By seven-forty the two assaulting brigades of the 15th Division had left
the trenches and were in the open. Shriller than the scream of shells
above them was the skirl of pipes, going with them. The Pipe Major of the
8th Gordons was badly wounded, but refused to be touched until the other
men were tended. He was a giant, too big for a stretcher, and had to be
carried back on a tarpaulin. At the dressing-station his leg was
amputated, but he died after two operations, and the Gordons mourned him.

While the Highlanders went forward with their pipes, two brigades of the
Londoners, on their right, were advancing in the direction of the long,
double slag heap, southwest of Loos, called the Double Crassier. Some of
them were blowing mouth-organs, playing the music-hall song of “Hullo,
hullo, it’s a different girl again!” and the “Robert E. Lee,” until one
after another a musician fell in a crumpled heap. Shrapnel burst over
them, and here and there shells plowed up the earth where they were
trudging. On the right of the Londoners the French still stayed in their
trenches—their own attack was postponed until midday—and they
cheered the London men, as they went forward, with cries of, “Vivent les
Angdais!” “A mort—les Boches!” It was they who saw one man kicking a
football in advance of the others.

“He is mad!” they said. “The poor boy is a lunatic!”

“He is not mad,” said a French officer who had lived in England. “It is a
beau geste. He is a sportsman scornful of death. That is the British
sport.”

It was a London Irishman dribbling a football toward the goal, and he held
it for fourteen hundred yards—the best-kicked goal in history.

Many men fell in the five hundred yards of No Man’s Land. But they were
not missed then by those who went on in waves—rather, like
molecules, separating, collecting, splitting up into smaller groups,
bunching together again, on the way to the first line of German trenches.
A glint of bayonets made a quickset hedge along the line of churned-up
earth which had been the Germans’ front—line trench. Our guns had
cut the wire or torn gaps into it. Through the broken strands went the
Londoners on the right, the Scots on the left, shouting hoarsely now. They
saw red. They were hunters of human flesh. They swarmed down into the
first long ditch, trampling over dead bodies, falling over them, clawing
the earth and scrambling up the parados, all broken and crumbled, then on
again to another ditch. Boys dropped with bullets in their brains,
throats, and bodies. German machine-guns were at work at close range.
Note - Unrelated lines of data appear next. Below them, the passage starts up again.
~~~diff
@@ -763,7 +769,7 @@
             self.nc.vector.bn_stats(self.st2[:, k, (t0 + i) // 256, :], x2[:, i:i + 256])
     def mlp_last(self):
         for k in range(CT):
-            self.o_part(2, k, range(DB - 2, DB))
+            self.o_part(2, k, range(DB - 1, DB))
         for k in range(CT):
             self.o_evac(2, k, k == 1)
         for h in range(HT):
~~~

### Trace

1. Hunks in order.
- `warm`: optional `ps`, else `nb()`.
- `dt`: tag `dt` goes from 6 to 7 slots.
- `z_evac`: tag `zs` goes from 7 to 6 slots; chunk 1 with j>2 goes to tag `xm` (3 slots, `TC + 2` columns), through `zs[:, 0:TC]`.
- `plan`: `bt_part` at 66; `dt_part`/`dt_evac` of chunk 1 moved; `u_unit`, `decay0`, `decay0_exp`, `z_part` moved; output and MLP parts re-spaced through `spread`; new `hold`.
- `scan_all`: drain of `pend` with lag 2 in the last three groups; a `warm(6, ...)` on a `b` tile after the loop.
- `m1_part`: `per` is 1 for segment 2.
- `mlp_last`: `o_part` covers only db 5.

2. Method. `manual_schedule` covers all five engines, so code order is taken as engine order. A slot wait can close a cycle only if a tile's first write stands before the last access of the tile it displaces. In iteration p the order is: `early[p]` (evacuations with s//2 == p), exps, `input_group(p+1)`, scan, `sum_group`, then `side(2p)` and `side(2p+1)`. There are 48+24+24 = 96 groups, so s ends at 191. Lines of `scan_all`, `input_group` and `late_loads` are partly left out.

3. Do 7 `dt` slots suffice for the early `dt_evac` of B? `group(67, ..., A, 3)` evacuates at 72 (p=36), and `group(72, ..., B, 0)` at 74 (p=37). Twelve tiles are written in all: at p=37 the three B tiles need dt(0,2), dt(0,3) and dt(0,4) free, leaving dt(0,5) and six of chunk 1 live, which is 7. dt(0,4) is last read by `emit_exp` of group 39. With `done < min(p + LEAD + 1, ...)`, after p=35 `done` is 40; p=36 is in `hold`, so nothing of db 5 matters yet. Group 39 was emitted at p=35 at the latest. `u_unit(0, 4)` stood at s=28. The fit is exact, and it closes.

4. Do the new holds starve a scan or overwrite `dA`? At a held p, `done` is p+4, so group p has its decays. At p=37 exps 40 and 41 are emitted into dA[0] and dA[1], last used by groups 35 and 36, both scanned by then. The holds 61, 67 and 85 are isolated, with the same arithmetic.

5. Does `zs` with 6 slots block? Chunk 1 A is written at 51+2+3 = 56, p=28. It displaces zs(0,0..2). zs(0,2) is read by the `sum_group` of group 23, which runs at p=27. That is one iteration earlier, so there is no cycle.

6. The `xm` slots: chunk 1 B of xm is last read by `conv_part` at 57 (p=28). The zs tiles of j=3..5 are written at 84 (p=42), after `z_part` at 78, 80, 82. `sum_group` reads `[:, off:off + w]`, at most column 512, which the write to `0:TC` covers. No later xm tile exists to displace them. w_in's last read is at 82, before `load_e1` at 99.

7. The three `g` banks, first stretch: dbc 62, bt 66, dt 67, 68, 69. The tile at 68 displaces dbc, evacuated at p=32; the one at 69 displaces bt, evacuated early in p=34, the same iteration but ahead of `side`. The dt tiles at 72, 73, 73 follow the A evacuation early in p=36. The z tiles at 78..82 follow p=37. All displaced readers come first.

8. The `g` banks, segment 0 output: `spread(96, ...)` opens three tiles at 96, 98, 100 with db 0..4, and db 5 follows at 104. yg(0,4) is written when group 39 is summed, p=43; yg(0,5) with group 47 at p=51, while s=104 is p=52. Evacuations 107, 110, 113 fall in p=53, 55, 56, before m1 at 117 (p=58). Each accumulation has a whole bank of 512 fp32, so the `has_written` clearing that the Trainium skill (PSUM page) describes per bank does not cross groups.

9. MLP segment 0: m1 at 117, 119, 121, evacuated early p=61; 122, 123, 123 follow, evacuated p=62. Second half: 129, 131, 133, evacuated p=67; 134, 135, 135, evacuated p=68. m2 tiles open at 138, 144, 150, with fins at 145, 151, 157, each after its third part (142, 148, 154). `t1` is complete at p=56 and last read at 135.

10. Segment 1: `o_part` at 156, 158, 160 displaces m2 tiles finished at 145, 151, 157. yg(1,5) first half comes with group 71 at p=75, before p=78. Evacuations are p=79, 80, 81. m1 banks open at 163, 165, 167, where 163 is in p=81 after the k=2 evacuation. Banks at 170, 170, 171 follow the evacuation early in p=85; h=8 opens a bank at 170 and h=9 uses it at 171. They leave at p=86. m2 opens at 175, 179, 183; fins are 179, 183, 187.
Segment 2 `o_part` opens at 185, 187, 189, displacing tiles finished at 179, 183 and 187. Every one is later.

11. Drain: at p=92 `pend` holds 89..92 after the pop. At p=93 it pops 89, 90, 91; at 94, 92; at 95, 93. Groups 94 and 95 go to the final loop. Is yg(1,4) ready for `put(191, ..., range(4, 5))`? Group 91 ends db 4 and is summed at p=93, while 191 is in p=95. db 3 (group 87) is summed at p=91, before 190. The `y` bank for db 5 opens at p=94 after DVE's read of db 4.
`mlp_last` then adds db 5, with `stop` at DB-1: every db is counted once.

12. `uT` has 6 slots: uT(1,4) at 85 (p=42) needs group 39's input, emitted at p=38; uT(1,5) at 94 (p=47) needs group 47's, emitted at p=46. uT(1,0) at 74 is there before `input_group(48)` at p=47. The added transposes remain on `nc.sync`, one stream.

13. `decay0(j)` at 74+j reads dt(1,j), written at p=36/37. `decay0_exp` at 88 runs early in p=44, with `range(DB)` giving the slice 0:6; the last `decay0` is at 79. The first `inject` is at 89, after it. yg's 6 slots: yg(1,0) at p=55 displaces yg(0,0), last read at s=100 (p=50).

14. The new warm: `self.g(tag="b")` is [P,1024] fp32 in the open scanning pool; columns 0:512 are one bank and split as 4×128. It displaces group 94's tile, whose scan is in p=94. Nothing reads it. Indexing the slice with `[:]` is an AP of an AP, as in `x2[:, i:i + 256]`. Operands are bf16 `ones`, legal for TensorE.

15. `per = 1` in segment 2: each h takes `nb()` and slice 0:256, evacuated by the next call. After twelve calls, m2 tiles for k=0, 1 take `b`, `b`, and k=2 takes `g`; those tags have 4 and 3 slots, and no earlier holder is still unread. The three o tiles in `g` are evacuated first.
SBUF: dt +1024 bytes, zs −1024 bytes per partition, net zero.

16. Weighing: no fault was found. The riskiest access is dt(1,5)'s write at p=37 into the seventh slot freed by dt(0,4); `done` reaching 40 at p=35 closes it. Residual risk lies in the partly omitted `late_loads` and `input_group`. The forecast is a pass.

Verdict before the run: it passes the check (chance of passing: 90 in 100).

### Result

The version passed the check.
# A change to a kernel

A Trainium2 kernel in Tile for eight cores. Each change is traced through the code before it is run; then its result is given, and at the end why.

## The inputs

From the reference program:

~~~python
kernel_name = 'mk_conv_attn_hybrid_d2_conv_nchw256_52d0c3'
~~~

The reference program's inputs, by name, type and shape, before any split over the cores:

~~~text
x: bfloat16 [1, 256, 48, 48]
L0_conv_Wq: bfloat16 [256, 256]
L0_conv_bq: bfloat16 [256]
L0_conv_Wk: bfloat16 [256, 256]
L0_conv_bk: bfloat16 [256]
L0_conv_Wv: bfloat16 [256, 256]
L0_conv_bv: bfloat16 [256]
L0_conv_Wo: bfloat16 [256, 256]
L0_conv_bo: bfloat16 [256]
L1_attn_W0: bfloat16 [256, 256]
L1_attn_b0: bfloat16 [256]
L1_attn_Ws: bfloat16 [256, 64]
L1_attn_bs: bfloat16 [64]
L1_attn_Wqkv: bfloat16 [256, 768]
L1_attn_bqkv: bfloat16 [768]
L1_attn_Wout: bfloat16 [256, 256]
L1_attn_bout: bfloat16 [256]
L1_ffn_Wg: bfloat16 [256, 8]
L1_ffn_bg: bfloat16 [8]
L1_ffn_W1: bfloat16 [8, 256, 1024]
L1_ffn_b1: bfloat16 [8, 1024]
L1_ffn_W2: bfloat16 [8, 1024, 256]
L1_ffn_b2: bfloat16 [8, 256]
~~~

“Give’em hell!” said an officer of the Londoners—a boy of nineteen.
There were a lot of living Germans in the second ditch, and in holes
about. Some of them stood still, as though turned to clay, until they fell
with half the length of a bayonet through their stomachs. Others shrieked
and ran a little way before they died. Others sat behind hillocks of
earth, spraying our men with machine-gun bullets until bombs were hurled
on them and they were scattered into lumps of flesh.

Three lines of trench were taken, and the Londoners and the Scots went
forward again in a spate toward Loos. All the way from our old lines men
were streaming up, with shells bursting among them or near them.

On the way to Loos a company of Scots came face to face with a tall
German. He was stone-dead, with a bullet in his brain, his face all
blackened with the grime of battle; but he stood erect in the path, wedged
somehow in a bit of trench. The Scots stared at this figure, and their
line parted and swept each side of him, as though some obscene specter
barred the way. Rank after rank streamed up, and then a big tide of men
poured through the German trench systems and rushed forward. Three—quarters
of a mile more to Loos. Some of them were panting, out of breath,
speechless. Others talked to the men about them in stray sentences. Most
of them were silent, staring ahead of them and licking their lips with
swollen tongues. They were parched with thirst, some of them told me. Many
stopped to drink the last drop out of their water-bottles. As one man
drank he spun round and fell with a thud on his face. Machine-gun bullets
were whipping up the earth. From Loos came a loud and constant rattle of
machine-guns. Machine-guns were firing out of the broken windows of the
houses and from the top of the “Tower Bridge,” those steel girders which
rose three hundred feet high from the center of the village, and from slit
trenches across the narrow streets. There were one hundred machine-guns in
the cemetery to the southwest of the town, pouring out lead upon the
Londoners who had to pass that place.

Scots and London men were mixed up, and mingled in crowds which encircled
Loos, and forced their way into the village; but roughly still, and in the
mass, they were Scots who assaulted Loos itself, and London men who went
south of it to the chalk-pits and the Double Crassier.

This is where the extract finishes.